To examine more thoroughly the relationship between PN enantioselectivity and stimulus concentration, five latLFG-PNs (each from a different animal) were tested with a wider range of stimulus dilutions from 1:10,000–1:100. In all neurons, and at all concentrations tested, (+)linalool evoked a stronger response than did (–)linalool (Fig. 6). We next asked what structural features of (+)linalool are necessary to evoke a response from latLFG-PNs. We stimulated nine (+)linalool-selective neurons with (+)citronellene and (–)citronellene, an odor compound identical to linalool except for the absence of the hydroxyl group linked to the stereogenic center at the third carbon (Fig. 1). Even at elevated concentrations, both enantiomers of citronellene failed to evoke responses from these neurons (Figs. 3, 7A). Figure 7B shows an example of responses of a latLFG-PN to antennal stimulation with different concentrations of several volatiles, all of which except citronellene are emitted by host plants of Manduca. Although structurally similar to linalool, the monoterpenoids citronellene, ocimene, myrcene, and geraniol did not evoke a response from this PN. In contrast, both nerol (a stereoisomer of geraniol) and hexanol evoked excitatory responses, but only when presented at the highest, probably nonphysiological, concentration (1:10). At that concentration, benzyl alcohol evoked a few spikes. In another latLFG-PN, 2-octanol also evoked an excitatory response at the 1:10 concentration, but the corresponding ketone, 2-octanone, did not (data not shown). The selectivity for (+)linalool, among the compounds in the test panel, was observed in seven latLFG-PNs (several neurons could be tested with only a subset of odor compounds and concentrations). These results also indicate that the presence and position of the hydroxyl group in the linalool molecule are key determinants for activating the inputs to latLFG-PNs.

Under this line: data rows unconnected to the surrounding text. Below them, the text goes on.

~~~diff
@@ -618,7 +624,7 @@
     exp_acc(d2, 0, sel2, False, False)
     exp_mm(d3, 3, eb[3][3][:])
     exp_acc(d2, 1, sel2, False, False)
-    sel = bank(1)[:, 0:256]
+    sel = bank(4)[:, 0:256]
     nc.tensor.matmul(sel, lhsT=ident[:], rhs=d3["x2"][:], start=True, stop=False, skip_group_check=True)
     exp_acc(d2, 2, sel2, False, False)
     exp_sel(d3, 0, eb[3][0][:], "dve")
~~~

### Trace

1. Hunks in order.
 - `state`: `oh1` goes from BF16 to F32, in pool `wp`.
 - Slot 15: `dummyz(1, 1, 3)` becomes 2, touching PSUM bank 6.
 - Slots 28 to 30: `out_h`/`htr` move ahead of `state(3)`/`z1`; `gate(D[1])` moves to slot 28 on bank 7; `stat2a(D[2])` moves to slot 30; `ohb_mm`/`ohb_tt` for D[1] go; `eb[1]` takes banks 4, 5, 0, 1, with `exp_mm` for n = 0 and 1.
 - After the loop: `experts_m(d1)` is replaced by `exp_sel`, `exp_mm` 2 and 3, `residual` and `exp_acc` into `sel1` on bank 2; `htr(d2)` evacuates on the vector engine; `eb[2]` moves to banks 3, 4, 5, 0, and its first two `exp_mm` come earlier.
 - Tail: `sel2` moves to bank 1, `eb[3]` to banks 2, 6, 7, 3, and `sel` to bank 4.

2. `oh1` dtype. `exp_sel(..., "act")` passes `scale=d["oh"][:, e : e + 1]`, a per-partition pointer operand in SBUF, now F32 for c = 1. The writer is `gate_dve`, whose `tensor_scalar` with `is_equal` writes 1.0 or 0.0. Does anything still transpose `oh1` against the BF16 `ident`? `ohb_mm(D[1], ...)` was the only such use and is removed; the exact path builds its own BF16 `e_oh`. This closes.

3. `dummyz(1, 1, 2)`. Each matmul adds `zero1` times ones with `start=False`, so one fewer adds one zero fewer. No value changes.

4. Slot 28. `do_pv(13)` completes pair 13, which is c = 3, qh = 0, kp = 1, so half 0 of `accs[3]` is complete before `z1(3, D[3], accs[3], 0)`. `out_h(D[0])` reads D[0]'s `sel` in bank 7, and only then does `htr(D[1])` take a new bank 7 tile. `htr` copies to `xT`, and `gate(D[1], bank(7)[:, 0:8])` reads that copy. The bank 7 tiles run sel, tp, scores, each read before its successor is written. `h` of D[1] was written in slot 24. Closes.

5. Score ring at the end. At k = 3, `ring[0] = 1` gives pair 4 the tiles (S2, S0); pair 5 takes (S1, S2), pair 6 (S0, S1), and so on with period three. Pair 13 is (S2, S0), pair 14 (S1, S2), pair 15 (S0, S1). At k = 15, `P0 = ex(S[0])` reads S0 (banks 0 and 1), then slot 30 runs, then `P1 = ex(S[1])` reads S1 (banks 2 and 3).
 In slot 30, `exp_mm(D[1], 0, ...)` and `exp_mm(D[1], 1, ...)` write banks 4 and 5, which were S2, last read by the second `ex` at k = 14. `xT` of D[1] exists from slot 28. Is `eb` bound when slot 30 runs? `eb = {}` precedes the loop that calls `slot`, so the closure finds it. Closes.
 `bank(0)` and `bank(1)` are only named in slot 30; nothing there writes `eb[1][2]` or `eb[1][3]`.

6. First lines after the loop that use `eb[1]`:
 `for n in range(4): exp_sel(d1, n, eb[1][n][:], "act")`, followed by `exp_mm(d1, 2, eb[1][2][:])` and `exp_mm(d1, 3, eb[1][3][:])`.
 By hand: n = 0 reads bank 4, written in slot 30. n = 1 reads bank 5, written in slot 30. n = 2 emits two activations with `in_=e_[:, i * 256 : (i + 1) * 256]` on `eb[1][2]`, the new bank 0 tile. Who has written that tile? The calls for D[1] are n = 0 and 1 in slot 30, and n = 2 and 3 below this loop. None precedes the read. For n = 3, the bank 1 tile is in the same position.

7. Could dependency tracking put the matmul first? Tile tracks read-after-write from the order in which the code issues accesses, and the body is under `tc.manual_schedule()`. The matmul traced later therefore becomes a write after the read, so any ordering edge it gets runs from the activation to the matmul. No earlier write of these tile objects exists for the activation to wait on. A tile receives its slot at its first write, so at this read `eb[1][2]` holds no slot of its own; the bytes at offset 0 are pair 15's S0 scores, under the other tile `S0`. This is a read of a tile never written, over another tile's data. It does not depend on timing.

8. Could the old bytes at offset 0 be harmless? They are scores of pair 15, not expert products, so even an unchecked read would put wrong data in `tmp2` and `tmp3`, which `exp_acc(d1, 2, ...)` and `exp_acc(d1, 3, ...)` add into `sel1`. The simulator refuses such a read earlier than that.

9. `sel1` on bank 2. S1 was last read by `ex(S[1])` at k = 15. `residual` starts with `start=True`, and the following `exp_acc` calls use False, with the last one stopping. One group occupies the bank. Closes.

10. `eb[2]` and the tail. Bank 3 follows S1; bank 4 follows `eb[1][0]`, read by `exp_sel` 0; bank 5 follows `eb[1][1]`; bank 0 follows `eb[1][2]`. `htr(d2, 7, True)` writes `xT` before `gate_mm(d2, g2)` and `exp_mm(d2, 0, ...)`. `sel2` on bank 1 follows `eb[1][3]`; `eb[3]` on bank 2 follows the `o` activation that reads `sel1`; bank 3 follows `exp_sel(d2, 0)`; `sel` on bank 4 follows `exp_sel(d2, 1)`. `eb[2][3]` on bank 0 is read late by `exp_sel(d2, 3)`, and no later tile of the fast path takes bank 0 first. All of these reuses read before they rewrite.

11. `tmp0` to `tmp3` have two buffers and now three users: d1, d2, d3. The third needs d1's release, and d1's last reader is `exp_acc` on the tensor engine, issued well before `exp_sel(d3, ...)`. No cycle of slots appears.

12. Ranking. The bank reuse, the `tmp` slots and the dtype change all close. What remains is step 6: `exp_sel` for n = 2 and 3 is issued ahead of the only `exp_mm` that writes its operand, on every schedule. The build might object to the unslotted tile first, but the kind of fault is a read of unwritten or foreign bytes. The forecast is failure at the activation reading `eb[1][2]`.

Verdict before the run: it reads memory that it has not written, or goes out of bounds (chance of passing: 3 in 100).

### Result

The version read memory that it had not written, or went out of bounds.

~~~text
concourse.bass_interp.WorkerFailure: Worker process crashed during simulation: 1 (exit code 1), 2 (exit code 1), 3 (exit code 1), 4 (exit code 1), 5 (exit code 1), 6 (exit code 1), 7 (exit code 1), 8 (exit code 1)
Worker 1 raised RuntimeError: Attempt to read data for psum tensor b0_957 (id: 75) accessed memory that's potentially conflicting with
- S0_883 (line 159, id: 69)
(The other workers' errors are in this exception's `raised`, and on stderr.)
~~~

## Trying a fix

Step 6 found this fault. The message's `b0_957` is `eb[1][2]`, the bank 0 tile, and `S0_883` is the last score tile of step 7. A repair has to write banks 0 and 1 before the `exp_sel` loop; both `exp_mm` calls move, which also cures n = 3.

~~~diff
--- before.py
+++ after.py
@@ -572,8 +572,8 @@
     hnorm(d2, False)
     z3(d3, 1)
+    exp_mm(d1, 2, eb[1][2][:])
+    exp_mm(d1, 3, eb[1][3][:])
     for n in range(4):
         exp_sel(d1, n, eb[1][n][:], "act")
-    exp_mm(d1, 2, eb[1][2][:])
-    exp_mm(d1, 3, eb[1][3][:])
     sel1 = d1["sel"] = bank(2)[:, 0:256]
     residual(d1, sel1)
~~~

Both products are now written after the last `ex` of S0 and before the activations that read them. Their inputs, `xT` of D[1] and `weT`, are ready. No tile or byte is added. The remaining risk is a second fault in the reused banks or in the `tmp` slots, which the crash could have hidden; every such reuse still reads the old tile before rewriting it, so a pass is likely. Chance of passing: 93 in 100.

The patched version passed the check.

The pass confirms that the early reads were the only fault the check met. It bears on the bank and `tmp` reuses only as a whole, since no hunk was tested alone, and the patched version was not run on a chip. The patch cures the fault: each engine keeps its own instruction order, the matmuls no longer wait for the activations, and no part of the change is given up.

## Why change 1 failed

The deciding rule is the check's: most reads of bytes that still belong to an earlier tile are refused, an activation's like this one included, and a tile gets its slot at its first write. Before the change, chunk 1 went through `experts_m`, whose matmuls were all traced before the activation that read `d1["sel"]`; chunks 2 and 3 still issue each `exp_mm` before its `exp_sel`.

PNs preferentially responsive to (–)linalool
In contrast to the latLFG-PNs, which responded preferentially to the (+) enantiomer of linalool, we also recorded from five PNs (one per animal) that preferred (–)linalool over (+)linalool (Figs. 8, 10A). In four animals, (+)linalool failed to evoke a response from these PNs. These enantioselective PNs had arborizations confined to a glomerulus adjacent to the latLFG [glomerulus no. 15 described by Rospars and Hildebrand (2000)], a cell body in the lateral group of AL-neuronal cell bodies, and an axon projecting from the AL to the calyces of the ipsilateral mushroom body and the lateral horn of the protocerebrum (Fig. 8). The relative position of the LFGs and of the glomerulus housing the arborizations of the (–)linalool-responsive PNs are shown in the reconstruction in Figure 9.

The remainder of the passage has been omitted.